(Records for processing)
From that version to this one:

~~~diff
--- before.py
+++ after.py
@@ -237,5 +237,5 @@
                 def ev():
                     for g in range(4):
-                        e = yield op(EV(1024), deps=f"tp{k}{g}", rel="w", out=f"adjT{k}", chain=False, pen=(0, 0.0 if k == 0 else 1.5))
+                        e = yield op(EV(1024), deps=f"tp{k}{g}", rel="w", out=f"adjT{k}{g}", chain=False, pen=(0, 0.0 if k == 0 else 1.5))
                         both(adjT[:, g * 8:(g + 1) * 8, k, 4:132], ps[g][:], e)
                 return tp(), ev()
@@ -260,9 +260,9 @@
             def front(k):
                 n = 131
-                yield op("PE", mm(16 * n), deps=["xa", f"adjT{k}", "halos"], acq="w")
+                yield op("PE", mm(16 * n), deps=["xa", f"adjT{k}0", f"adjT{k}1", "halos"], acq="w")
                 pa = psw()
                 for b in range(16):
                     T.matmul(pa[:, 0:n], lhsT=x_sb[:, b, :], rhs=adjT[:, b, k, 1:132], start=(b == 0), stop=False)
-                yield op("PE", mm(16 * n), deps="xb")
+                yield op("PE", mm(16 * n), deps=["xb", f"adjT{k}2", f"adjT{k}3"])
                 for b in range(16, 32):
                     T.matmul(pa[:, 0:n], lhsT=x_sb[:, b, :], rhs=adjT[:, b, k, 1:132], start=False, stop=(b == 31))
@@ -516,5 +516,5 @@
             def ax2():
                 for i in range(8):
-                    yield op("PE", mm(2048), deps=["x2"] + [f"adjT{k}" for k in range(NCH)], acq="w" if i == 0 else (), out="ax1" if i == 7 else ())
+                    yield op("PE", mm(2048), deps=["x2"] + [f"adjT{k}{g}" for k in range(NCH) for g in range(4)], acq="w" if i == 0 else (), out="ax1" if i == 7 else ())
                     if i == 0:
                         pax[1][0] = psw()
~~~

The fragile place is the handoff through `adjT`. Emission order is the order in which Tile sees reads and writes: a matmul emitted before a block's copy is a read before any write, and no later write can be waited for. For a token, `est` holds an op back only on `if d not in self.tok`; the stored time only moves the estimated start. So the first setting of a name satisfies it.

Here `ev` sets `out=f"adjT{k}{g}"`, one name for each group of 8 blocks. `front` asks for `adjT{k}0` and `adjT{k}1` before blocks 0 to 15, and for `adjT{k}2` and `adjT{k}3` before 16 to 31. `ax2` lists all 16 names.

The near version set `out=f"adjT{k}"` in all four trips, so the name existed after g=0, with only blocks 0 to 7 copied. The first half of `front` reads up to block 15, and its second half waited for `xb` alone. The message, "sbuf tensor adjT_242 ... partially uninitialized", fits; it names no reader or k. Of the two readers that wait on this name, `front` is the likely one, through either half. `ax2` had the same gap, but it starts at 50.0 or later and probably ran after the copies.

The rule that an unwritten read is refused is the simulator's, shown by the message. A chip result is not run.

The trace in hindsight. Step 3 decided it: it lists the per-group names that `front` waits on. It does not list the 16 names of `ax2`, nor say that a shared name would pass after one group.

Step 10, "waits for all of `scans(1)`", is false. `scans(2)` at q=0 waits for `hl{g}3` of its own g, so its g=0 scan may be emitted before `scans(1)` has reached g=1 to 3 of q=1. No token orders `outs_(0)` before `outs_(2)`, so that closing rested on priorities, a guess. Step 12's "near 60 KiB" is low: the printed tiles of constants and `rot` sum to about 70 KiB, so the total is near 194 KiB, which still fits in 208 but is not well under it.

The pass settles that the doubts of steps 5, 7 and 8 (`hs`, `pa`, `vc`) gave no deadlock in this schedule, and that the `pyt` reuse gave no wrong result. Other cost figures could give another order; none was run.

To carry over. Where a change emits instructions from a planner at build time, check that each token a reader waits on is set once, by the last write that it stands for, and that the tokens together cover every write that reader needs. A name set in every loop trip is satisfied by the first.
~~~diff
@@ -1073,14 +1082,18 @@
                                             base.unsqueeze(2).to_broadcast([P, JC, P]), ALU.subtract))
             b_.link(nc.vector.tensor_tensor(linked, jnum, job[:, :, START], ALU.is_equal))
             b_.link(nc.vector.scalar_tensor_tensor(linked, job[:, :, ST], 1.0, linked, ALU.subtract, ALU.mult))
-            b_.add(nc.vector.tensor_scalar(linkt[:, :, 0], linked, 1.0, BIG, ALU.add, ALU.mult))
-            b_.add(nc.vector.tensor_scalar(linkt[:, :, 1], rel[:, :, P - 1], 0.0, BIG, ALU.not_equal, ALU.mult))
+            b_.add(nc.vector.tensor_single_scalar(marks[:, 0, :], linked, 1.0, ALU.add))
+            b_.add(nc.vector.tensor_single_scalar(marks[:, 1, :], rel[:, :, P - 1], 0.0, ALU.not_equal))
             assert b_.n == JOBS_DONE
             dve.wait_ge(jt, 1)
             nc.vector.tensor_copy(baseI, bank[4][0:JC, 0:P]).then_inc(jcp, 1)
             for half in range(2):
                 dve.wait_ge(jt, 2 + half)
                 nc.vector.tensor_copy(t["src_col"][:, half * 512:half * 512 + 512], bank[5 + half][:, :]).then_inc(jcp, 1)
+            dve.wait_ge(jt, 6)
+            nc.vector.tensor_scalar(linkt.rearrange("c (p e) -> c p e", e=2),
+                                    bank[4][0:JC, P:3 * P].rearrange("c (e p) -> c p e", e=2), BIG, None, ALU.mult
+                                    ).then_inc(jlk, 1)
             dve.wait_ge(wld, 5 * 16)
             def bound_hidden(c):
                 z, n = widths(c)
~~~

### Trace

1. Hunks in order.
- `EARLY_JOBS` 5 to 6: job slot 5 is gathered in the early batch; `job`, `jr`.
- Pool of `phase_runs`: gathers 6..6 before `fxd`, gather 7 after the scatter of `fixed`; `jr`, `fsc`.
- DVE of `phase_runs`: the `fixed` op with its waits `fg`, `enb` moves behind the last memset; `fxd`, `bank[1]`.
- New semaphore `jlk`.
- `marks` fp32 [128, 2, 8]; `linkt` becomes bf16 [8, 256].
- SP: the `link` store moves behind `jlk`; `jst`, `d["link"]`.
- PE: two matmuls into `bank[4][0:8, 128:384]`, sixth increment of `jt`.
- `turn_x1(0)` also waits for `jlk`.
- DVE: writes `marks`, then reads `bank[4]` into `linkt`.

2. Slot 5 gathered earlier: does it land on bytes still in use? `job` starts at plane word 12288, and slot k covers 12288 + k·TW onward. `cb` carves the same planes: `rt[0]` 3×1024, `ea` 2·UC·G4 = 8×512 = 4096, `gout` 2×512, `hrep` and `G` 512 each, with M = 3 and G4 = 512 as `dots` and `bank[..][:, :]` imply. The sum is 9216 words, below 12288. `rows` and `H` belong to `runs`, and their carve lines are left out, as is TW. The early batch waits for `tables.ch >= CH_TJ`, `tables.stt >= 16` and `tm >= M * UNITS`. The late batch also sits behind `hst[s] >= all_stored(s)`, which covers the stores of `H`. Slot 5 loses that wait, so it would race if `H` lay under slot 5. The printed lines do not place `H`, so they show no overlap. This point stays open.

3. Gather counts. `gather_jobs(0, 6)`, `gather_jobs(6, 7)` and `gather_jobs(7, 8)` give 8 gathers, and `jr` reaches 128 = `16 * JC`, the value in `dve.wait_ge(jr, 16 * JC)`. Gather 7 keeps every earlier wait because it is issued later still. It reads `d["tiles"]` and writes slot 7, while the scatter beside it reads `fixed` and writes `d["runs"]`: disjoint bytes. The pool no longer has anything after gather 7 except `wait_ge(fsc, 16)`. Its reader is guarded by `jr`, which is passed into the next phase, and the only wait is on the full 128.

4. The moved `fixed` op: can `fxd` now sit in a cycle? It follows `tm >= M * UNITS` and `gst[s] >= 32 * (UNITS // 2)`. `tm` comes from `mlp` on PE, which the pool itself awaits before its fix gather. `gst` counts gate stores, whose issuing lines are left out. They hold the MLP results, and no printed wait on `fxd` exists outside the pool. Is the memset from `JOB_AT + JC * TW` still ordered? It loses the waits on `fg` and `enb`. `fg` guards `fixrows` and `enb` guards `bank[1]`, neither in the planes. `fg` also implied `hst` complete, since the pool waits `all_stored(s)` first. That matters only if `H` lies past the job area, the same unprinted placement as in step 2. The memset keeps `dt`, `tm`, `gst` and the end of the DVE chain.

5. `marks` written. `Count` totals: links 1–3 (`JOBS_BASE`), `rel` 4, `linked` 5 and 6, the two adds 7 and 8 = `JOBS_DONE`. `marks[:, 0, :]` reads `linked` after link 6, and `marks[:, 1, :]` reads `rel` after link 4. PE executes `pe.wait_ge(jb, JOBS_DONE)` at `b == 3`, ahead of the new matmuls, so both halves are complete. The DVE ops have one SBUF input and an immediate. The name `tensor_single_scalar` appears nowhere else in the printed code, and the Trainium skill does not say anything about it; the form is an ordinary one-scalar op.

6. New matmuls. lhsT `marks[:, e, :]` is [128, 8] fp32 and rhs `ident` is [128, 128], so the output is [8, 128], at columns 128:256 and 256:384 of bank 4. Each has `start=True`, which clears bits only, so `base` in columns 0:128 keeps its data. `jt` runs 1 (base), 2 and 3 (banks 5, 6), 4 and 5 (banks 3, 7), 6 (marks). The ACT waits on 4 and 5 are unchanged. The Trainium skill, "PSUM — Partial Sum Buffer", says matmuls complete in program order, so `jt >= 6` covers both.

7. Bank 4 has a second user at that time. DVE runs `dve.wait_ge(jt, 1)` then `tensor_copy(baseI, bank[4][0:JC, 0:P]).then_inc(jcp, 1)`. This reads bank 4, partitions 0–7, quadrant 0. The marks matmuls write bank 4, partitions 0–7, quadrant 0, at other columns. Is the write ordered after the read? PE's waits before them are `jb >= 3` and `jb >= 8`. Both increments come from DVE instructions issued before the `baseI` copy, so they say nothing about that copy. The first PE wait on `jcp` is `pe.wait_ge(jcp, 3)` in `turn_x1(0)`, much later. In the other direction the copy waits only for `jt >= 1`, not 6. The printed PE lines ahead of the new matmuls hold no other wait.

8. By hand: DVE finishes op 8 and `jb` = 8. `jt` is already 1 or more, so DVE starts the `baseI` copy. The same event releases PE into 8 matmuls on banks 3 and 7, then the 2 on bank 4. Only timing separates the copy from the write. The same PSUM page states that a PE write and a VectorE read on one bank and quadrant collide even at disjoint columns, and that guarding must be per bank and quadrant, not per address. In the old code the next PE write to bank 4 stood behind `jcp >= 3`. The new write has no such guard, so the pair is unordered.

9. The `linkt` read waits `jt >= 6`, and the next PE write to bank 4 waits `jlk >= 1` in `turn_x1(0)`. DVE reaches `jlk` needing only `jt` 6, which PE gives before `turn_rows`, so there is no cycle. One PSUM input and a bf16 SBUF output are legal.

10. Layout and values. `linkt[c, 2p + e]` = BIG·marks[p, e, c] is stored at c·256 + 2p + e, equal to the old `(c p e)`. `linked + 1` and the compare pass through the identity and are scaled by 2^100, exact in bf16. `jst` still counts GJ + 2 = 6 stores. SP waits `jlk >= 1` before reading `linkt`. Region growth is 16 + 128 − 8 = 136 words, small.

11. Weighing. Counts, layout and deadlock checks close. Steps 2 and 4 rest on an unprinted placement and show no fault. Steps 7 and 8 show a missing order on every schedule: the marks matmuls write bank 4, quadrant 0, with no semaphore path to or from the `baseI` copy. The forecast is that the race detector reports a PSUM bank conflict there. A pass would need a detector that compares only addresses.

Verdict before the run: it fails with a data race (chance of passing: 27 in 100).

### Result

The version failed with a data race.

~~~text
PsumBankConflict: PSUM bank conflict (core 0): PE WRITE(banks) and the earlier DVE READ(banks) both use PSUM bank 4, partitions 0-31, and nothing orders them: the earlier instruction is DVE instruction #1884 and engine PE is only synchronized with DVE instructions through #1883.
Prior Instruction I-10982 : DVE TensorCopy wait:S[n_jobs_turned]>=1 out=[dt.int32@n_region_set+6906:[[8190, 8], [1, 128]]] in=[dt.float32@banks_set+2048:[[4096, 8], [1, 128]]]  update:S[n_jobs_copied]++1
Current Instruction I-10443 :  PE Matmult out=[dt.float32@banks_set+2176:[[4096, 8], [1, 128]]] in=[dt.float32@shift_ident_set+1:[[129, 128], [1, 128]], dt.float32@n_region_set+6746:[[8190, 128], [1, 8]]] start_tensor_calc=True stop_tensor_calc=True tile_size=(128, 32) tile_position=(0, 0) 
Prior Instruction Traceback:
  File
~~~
(End Records for processing)
_Work instruction:_
Could you restate word for word the lines above from the one containing "store moves behind" through the one containing "3. Gather counts.", both included, and nothing else?

_Expected answer:_
- SP: the `link` store moves behind `jlk`; `jst`, `d["link"]`.
- PE: two matmuls into `bank[4][0:8, 128:384]`, sixth increment of `jt`.
- `turn_x1(0)` also waits for `jlk`.
- DVE: writes `marks`, then reads `bank[4]` into `linkt`.

2. Slot 5 gathered earlier: does it land on bytes still in use? `job` starts at plane word 12288, and slot k covers 12288 + k·TW onward. `cb` carves the same planes: `rt[0]` 3×1024, `ea` 2·UC·G4 = 8×512 = 4096, `gout` 2×512, `hrep` and `G` 512 each, with M = 3 and G4 = 512 as `dots` and `bank[..][:, :]` imply. The sum is 9216 words, below 12288. `rows` and `H` belong to `runs`, and their carve lines are left out, as is TW. The early batch waits for `tables.ch >= CH_TJ`, `tables.stt >= 16` and `tm >= M * UNITS`. The late batch also sits behind `hst[s] >= all_stored(s)`, which covers the stores of `H`. Slot 5 loses that wait, so it would race if `H` lay under slot 5. The printed lines do not place `H`, so they show no overlap. This point stays open.

3. Gather counts. `gather_jobs(0, 6)`, `gather_jobs(6, 7)` and `gather_jobs(7, 8)` give 8 gathers, and `jr` reaches 128 = `16 * JC`, the value in `dve.wait_ge(jr, 16 * JC)`. Gather 7 keeps every earlier wait because it is issued later still. It reads `d["tiles"]` and writes slot 7, while the scatter beside it reads `fixed` and writes `d["runs"]`: disjoint bytes. The pool no longer has anything after gather 7 except `wait_ge(fsc, 16)`. Its reader is guarded by `jr`, which is passed into the next phase, and the only wait is on the full 128.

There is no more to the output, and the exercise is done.